For calculating the deviation from the reference model (laboratory scan) for the following parameters (intra-implant distance; intra-implant angle; inter-implant distance; inter-implant angle) we used two methods:

First one is superimposition by using PolyWorks | Inspector™ Software Verification and Measurement, we superimposed (best-fit algorithm) the STL files (Labaratory scan versus thirty pre sterilization scans and another thirty post sterilization scans) for receiving the following parameters:

  1. 1.

    Intra-implant distance1,2,3 (mm) – the distance between each single central point of the laboratory scan and its counterpart central point of the intra-oral scan was defined as the shift of the scan axes in the intra-oral scan (x, y, z) with respect to the indirect scan (X, Y, Z). This was calculated as the following: Intra-implant distance \(1,2,3=\sqrt{(X-x)^2+(Y-y)^2+(Z-z)^2},(X, Y, Z=0)\)

  2. 2.

    Intra-implant angle1,2,3 (angle) – calculated as the three-dimensional angle between each single longitudinal axis of the laboratory scan and its counterpart longitudinal axis of the intra-oral scan.

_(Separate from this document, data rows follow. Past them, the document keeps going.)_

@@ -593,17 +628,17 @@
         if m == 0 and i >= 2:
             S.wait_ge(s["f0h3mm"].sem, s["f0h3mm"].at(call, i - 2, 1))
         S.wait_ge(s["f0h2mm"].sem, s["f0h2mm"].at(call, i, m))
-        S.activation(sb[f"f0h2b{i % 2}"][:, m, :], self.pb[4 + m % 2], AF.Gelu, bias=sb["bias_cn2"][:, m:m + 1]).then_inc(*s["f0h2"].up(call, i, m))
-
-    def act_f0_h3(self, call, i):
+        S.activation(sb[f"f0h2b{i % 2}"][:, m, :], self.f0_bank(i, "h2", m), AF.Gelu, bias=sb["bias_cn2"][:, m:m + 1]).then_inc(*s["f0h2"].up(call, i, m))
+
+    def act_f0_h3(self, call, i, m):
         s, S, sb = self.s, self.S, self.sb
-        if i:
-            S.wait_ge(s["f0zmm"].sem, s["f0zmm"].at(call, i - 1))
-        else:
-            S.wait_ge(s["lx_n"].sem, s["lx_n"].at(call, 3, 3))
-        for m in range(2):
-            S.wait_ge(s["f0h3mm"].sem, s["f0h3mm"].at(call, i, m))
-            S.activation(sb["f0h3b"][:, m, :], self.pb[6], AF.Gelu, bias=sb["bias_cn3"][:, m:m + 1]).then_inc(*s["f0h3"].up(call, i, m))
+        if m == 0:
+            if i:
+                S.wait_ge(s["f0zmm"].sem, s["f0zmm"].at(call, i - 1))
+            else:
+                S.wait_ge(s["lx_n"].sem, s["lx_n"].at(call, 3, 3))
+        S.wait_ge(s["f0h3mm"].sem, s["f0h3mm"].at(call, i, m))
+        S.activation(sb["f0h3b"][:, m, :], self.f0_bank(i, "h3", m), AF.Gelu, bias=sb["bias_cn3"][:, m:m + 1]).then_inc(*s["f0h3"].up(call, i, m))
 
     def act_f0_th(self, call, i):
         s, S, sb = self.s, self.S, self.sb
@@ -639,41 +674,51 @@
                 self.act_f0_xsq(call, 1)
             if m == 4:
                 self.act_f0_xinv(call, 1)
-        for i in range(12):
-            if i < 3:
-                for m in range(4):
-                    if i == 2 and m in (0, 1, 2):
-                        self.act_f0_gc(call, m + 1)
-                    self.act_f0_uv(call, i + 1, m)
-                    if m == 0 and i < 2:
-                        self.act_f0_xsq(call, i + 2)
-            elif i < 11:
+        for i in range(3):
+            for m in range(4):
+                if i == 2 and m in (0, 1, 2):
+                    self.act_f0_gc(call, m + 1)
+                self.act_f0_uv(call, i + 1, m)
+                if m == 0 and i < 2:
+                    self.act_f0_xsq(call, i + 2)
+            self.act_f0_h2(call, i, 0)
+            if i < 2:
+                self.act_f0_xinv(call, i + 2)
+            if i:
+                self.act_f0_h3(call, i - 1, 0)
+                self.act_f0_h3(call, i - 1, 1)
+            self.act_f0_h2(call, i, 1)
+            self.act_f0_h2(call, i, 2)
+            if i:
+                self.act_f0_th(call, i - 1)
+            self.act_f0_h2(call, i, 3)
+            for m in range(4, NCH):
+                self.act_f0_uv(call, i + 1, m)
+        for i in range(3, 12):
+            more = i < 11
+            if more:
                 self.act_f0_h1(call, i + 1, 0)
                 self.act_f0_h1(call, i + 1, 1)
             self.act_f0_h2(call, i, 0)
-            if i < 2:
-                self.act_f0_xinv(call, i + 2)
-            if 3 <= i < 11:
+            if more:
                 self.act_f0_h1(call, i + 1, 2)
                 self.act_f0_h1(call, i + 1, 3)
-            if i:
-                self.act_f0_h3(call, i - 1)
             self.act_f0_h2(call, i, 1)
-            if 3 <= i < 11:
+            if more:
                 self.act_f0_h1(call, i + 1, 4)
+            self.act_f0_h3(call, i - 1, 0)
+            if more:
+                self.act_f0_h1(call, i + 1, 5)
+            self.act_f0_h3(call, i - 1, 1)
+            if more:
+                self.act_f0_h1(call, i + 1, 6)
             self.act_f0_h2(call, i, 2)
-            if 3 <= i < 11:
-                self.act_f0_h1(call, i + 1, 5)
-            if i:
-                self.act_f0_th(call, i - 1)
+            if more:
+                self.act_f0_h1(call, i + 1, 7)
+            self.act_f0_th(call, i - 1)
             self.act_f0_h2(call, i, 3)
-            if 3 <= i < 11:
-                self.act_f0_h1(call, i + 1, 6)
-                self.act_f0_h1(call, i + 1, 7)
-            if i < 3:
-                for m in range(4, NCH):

Second one is subtraction for receiving the following parameters:

  1. 3.

    Inter-implant distance 1-2, 2-3, 1-3 (mm) – the deviation of each Inter-implant distance from the reference was calculated by simply subtracting the values. Superimposition was not needed.

  2. 4.

    Inter-implant angle 1-2, 2-3, 1-3 (angle) – the deviation of each Inter-implant angle from the reference model was calculated by simply subtracting the values. Superimposition was not needed.

Statistical analysis was performed using the Statistical Package for Social Sciences for Windows Release 23.0 (SPSS Inc., Chicago, IL, USA). We used a Kolmogorov-Smirnov test which showed no normal distribution (p < 0.05). Wilcoxon Signed Ranks tests were used to evaluate the differences before and after sterilization of the experiment variables (ZZ ISB). The statistical significance level for this work was p < 0.05.

Results

A Kolmogorov-Smirnov test performed on the study variables indicated a no normal distribution (p < 0.05) and therefore, Wilcoxon Signed Ranks tests were used to evaluate the differences before and after sterilization of the experiment variables.

Table 1 shows the mean error, standard deviation (SD), range and percentiles (P25, P50, P75) of inter-implant distances 12,23,13, intra-implant distance 1,2,3, intra-implant axis 1,2,3 and inter-implant axes 12,23,13 of ZZ ISB, before and after sterilization.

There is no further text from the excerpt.